For coming last on the previous leg, Oleksiy & Olena had to gather 50 people in the market square and have them perform the wave before they could continue racing.

In the series' final Roadblock, one team member had to snow tube down a hill, memorizing a series of flags from the countries they visited on the way down. At the bottom, they would have to arrange them in the correct order (United Arab Emirates, Sri Lanka, Singapore, Philippines, South Africa, Netherlands, Poland, and Ukraine) to receive their next clue.

The series's final Detour was a choice between Глечик (Hlechyk – Pot) and Гарбуз (Harbuz – Pumpkin). In Hlechyk, teams had to knock down six clay pots using a whip. In Harbuz, teams had to slash clean through six pumpkins with a saber in one slash each. At the end of either Detour, teams had to climb a slippery snow hill to receive their next clue.

- Additional tasks
- Upon arrival in Kyiv, teams had to find a marked taxi who would give them their next clue.
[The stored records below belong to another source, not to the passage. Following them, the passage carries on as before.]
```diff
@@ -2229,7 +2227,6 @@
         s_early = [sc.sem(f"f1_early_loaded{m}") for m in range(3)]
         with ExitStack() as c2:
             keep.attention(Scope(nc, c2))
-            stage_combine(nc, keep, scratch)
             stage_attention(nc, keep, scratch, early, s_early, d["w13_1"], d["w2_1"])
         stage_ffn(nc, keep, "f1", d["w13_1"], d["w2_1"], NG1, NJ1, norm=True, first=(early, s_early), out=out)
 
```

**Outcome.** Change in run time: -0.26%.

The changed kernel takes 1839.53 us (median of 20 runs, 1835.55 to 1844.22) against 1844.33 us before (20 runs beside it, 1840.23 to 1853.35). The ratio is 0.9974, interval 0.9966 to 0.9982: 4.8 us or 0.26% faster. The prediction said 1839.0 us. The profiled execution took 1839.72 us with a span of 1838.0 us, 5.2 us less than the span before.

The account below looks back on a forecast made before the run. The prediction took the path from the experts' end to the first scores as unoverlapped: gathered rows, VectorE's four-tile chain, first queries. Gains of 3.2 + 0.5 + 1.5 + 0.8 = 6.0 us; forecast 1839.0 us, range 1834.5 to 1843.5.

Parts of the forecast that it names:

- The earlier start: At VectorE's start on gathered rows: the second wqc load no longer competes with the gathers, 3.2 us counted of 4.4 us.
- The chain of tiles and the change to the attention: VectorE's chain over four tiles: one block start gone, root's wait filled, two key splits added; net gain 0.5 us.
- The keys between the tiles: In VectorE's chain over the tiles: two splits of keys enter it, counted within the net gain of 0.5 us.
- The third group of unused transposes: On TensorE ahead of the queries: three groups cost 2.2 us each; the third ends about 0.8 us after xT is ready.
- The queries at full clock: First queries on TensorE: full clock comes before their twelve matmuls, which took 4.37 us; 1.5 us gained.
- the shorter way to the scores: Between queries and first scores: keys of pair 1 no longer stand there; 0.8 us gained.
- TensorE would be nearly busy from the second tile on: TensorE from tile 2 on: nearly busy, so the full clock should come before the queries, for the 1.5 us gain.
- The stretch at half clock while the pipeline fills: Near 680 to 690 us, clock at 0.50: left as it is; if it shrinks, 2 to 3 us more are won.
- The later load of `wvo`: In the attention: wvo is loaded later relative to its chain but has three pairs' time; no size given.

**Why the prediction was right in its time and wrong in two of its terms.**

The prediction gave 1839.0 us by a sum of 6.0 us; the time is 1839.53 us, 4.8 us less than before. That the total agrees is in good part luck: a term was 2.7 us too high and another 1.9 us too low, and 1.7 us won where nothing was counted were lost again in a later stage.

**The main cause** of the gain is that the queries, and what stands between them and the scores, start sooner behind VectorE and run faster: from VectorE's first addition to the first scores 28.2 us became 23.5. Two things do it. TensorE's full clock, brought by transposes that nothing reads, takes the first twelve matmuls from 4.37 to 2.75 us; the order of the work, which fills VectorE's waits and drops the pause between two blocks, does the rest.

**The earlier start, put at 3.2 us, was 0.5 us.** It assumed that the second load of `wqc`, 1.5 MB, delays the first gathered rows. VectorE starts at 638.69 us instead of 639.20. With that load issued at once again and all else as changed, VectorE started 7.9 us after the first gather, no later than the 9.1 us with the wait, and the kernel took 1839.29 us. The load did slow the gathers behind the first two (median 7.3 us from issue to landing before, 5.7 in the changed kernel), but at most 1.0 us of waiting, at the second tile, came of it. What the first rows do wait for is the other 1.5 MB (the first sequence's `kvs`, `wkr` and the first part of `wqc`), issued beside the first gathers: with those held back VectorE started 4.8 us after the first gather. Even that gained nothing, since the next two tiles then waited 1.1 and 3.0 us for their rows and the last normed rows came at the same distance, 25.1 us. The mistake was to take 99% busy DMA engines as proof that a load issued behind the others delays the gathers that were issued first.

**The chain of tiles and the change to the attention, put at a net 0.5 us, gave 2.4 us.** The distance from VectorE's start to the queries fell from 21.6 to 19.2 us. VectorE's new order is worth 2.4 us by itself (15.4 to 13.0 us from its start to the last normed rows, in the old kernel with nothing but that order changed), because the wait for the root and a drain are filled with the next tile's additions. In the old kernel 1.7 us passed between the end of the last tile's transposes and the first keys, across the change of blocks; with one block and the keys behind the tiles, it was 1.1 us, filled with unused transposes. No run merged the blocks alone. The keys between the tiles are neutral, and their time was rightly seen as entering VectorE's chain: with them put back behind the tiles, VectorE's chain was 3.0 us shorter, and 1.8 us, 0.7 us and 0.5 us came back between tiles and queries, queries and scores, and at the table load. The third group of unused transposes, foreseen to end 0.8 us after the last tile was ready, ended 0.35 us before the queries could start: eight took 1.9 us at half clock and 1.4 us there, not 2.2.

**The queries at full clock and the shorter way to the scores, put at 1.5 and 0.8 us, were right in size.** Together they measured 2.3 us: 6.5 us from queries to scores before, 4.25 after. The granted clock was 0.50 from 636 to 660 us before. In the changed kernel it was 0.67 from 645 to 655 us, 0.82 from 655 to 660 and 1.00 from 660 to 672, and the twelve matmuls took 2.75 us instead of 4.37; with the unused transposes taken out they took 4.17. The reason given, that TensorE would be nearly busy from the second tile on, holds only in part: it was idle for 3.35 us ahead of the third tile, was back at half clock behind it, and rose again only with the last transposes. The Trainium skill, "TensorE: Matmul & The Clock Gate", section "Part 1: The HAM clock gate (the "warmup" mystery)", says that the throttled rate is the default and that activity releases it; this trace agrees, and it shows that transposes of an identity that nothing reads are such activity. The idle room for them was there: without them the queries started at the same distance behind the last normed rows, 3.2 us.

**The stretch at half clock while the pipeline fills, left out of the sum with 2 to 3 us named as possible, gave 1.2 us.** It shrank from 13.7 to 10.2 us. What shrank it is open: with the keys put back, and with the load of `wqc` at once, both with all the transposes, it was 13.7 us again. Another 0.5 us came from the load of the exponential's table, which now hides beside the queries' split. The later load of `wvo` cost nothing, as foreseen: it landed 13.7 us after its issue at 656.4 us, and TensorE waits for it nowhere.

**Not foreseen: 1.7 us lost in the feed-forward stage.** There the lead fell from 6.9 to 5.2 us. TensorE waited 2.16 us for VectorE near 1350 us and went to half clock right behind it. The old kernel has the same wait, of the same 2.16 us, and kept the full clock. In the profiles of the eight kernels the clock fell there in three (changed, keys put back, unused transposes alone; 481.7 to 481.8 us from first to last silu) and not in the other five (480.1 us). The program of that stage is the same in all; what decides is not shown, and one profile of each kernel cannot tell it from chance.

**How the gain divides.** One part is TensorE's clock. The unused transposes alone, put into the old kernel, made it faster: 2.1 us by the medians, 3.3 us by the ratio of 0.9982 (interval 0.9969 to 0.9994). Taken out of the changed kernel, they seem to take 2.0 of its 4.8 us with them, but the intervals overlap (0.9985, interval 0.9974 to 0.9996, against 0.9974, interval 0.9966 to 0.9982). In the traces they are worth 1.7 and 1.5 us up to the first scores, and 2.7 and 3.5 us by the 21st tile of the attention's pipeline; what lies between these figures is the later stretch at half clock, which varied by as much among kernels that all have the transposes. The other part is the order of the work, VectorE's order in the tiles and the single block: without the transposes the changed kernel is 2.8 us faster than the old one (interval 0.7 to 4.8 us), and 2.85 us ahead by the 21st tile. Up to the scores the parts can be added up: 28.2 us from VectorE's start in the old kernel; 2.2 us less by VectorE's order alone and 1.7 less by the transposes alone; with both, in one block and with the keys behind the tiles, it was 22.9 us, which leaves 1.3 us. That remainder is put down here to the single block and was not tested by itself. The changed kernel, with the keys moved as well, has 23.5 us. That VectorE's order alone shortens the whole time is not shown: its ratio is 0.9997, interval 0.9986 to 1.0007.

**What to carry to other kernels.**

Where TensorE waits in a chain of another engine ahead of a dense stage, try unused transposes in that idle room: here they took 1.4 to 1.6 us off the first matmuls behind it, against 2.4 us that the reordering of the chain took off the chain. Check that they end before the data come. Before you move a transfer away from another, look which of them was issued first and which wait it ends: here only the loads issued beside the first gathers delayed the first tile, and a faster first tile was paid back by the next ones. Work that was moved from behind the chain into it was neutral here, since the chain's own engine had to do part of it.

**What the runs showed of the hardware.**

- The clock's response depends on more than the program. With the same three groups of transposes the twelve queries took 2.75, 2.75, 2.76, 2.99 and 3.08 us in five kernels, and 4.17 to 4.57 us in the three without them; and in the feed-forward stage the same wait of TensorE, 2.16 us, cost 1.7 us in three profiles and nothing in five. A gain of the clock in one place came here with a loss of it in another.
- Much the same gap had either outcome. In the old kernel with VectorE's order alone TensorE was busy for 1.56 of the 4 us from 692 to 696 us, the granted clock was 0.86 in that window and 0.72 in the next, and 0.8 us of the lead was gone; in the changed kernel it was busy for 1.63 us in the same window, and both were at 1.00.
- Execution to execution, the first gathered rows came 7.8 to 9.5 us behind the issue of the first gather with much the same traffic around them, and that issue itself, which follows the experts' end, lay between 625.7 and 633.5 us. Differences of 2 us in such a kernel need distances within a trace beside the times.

- At the library at Kyiv-Mohyla Academy, teams had to search the bookshelves for a marked book. They then had to use a stencil to outline certain letters in the book that would reveal a password, which they could use to receive their next clue.
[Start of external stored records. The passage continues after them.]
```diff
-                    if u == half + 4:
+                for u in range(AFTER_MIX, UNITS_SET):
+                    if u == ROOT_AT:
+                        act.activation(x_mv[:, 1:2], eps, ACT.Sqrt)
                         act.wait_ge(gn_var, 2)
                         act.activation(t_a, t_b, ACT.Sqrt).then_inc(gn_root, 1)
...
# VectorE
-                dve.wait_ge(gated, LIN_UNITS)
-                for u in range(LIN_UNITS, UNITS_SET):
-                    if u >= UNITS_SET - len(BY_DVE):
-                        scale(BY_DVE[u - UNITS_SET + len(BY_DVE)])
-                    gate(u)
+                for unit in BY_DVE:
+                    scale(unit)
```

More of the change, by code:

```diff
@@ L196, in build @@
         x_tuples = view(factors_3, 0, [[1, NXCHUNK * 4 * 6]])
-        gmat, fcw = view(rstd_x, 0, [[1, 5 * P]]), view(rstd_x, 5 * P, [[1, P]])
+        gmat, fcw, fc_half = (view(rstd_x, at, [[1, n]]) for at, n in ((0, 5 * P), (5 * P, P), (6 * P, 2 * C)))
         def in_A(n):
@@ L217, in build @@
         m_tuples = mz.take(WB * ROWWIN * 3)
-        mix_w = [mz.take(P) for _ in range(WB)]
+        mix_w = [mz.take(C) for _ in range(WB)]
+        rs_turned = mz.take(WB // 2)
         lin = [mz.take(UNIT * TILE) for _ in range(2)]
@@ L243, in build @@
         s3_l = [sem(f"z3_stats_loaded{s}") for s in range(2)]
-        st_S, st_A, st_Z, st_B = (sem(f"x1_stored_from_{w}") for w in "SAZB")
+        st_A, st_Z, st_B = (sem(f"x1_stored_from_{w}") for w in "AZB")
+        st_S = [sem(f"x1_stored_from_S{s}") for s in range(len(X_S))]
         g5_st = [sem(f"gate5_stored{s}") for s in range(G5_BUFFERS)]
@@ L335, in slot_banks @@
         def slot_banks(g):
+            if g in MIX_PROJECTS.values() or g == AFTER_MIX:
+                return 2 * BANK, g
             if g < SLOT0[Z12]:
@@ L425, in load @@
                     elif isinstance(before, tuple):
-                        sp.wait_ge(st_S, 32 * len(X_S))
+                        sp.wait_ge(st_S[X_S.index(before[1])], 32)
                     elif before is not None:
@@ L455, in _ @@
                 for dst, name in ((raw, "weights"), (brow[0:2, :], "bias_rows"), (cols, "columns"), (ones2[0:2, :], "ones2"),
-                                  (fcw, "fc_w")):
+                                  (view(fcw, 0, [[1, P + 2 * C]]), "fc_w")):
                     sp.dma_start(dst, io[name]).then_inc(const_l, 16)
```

- At Lviv Handmade Chocolate, teams had to make 10 cups of homemade hot chocolate and sell them to people on the streets, making , to receive their next clue.
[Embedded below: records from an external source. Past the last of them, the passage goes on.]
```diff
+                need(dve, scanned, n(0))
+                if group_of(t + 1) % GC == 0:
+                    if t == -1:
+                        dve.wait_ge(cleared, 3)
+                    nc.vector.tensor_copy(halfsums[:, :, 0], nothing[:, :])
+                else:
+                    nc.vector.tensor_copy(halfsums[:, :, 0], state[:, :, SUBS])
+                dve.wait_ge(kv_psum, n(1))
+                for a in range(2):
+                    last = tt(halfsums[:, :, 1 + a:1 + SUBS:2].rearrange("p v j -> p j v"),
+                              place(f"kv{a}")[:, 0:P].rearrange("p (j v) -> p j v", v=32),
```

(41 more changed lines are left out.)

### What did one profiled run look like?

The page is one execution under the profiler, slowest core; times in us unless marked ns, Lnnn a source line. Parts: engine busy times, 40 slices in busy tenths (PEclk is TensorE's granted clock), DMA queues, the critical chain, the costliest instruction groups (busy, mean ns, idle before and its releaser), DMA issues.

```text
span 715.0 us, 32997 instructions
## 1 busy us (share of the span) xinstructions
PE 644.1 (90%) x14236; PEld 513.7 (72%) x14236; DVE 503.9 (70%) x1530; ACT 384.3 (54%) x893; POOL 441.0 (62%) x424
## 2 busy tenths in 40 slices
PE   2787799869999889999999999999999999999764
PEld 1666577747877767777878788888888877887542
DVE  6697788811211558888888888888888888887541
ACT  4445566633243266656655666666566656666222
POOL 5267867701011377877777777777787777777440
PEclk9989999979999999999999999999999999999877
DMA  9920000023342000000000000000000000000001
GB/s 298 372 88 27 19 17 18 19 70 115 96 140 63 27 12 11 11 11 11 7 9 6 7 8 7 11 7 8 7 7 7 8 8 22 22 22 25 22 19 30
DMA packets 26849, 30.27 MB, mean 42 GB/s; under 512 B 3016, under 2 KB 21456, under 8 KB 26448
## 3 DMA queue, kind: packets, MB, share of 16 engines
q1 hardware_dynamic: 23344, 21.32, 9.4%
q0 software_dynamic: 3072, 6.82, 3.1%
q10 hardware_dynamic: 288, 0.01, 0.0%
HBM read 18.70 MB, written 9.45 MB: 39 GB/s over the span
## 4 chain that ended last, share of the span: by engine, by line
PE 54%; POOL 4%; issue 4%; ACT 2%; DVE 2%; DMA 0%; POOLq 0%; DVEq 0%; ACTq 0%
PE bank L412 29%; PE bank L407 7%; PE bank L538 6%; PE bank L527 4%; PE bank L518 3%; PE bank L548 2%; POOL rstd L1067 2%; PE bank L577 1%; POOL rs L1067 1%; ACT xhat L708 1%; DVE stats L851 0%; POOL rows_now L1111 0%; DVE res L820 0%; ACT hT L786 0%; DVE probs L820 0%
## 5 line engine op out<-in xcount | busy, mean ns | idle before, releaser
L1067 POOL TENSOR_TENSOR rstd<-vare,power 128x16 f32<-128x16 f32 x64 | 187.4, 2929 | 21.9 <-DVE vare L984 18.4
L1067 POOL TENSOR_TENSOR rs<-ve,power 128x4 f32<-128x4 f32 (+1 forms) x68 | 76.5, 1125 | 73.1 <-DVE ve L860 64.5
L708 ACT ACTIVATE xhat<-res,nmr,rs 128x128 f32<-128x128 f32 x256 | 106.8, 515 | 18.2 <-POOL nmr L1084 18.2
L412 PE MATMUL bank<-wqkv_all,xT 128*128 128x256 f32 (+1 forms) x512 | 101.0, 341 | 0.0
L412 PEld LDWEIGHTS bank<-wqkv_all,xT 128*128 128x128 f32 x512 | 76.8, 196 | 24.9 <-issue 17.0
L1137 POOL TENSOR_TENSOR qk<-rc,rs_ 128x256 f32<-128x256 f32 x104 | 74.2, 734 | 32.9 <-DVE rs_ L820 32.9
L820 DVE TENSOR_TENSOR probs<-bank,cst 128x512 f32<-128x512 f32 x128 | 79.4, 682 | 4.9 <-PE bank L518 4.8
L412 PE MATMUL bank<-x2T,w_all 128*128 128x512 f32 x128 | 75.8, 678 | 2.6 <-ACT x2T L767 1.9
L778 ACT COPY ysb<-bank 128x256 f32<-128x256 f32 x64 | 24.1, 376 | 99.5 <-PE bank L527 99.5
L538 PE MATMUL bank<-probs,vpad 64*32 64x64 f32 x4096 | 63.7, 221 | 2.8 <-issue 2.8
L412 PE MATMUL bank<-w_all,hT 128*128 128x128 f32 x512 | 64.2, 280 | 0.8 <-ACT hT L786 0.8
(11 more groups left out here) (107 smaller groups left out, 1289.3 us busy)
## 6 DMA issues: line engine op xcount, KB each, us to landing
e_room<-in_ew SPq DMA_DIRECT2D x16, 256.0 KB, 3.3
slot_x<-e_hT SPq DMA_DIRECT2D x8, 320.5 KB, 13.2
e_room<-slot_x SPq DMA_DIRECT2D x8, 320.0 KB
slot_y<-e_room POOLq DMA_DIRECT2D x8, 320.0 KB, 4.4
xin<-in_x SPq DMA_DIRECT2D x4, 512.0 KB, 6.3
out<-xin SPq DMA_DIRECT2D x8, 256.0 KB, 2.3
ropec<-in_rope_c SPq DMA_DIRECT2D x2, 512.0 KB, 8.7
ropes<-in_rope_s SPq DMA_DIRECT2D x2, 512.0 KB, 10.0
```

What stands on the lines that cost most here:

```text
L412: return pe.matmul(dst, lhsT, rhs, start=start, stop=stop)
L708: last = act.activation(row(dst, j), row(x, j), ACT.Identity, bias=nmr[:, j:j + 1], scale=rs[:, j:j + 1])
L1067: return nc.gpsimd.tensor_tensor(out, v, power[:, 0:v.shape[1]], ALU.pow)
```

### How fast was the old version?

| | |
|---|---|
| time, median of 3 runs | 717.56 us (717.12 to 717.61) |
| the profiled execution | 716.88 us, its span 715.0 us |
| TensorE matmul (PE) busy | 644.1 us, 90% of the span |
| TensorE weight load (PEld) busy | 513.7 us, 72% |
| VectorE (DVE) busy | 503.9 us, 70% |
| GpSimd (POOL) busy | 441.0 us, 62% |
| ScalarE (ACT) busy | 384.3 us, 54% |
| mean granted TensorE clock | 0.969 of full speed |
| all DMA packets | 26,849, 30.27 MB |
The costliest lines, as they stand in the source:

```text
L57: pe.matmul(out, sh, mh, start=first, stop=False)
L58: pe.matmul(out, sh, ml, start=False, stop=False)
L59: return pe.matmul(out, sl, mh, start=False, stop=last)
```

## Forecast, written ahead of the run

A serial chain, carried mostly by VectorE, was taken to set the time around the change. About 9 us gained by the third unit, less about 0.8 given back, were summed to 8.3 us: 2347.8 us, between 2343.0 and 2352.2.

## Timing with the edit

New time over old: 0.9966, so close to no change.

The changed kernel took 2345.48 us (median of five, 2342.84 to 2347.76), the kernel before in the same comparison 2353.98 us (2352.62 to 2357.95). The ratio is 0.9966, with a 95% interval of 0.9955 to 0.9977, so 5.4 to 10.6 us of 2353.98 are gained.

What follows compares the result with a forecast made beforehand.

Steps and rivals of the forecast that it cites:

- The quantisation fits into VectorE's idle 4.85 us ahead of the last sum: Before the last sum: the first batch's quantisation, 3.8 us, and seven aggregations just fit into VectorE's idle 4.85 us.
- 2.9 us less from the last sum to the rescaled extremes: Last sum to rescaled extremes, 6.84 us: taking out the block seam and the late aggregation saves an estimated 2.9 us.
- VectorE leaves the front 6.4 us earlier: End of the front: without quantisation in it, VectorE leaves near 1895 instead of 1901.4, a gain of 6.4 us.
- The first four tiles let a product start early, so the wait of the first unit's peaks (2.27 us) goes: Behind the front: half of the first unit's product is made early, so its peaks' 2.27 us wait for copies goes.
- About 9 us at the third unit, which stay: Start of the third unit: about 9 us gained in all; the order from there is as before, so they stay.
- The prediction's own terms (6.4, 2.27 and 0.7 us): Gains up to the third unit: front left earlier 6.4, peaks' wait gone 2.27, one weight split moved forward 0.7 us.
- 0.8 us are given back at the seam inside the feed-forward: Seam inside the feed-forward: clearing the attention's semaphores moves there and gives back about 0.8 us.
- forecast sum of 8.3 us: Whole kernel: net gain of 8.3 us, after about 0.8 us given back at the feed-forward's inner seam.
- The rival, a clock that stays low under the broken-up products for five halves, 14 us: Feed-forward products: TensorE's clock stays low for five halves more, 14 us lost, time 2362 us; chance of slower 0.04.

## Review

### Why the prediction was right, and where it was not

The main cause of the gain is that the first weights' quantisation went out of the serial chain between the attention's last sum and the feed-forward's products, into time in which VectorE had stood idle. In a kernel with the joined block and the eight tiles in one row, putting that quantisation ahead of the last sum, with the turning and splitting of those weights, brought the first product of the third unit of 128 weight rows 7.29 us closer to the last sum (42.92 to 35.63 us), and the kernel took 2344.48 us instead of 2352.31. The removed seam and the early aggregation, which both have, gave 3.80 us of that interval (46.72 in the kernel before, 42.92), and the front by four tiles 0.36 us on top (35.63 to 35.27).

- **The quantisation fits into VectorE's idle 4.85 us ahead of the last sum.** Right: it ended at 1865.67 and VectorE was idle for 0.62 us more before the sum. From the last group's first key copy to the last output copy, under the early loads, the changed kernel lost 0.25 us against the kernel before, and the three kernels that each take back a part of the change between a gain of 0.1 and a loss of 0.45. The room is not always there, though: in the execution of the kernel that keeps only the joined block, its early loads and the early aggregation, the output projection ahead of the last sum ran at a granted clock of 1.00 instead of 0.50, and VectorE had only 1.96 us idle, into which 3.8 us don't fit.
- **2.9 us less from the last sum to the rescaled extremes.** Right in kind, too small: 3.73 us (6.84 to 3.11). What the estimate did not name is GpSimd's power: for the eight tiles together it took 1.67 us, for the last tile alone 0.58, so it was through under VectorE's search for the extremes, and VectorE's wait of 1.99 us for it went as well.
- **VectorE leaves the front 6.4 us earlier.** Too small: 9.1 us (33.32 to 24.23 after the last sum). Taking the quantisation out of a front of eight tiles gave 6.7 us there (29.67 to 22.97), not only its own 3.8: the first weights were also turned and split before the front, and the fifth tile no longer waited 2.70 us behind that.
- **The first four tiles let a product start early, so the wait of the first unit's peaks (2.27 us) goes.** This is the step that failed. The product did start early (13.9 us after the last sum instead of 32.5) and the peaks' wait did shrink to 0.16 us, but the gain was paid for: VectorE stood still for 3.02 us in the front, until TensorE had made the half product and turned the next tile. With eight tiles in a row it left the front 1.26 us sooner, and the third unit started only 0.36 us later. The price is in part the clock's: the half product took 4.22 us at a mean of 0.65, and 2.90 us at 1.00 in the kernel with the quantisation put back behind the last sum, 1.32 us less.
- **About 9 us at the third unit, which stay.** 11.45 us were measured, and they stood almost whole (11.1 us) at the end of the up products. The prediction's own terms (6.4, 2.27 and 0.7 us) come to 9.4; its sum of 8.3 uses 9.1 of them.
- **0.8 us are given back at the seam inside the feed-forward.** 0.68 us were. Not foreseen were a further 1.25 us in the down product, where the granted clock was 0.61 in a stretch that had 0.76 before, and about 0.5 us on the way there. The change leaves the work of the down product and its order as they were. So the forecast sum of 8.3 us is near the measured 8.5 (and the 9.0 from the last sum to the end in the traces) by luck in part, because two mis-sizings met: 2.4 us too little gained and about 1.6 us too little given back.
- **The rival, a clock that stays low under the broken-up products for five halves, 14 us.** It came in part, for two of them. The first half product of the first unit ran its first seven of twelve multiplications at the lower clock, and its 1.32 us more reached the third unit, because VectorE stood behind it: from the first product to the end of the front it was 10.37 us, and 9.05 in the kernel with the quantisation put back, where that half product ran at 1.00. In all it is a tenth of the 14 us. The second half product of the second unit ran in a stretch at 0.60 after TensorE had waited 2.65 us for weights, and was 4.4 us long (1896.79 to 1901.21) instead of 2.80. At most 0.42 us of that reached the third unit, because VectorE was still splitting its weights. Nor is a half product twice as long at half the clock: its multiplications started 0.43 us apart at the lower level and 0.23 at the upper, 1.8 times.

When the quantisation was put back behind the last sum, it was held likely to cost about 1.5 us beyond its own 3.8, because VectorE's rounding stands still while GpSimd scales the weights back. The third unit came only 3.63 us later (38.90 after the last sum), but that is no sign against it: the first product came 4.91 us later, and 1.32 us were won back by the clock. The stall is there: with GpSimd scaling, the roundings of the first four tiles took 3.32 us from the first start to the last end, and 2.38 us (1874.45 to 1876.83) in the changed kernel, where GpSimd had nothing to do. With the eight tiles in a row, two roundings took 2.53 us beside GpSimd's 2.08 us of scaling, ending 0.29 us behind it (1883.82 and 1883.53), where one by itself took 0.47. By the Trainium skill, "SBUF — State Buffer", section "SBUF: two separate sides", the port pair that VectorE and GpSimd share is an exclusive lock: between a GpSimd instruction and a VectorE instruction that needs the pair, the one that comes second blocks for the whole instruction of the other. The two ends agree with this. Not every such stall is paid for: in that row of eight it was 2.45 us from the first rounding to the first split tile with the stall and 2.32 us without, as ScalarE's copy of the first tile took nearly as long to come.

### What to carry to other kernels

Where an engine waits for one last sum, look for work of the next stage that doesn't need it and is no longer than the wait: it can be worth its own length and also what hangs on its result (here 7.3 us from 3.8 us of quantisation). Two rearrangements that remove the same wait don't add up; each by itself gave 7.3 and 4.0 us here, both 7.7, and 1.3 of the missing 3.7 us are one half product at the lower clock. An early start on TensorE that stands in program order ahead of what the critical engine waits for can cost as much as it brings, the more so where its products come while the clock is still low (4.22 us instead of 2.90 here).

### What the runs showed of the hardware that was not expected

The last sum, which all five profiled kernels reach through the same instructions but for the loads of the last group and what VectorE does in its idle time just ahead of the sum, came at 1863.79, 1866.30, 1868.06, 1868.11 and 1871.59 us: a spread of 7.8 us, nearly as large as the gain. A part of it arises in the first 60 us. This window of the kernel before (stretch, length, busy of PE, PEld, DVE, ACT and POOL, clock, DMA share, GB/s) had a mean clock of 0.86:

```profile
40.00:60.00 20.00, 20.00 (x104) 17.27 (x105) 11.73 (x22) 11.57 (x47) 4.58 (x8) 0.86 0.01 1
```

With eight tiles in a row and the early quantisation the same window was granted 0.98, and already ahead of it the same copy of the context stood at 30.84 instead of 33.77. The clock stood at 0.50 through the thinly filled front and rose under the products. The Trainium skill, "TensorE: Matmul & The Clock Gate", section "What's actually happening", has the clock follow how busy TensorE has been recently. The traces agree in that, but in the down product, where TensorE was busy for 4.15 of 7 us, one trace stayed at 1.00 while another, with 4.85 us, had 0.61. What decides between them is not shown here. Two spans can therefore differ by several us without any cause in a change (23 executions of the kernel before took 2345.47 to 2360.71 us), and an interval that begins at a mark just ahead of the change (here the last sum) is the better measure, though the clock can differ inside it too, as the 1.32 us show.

- At the Central Post Office, teams had to retrieve all the postcards that they sent during the season to receive their final clue from a mail carrier.

==Reception==
The series premiered with a 4.9% rating with a 14% share of viewers aged 18 to 54. Before the finale, casting for a second season was announced but it did not come to fruition.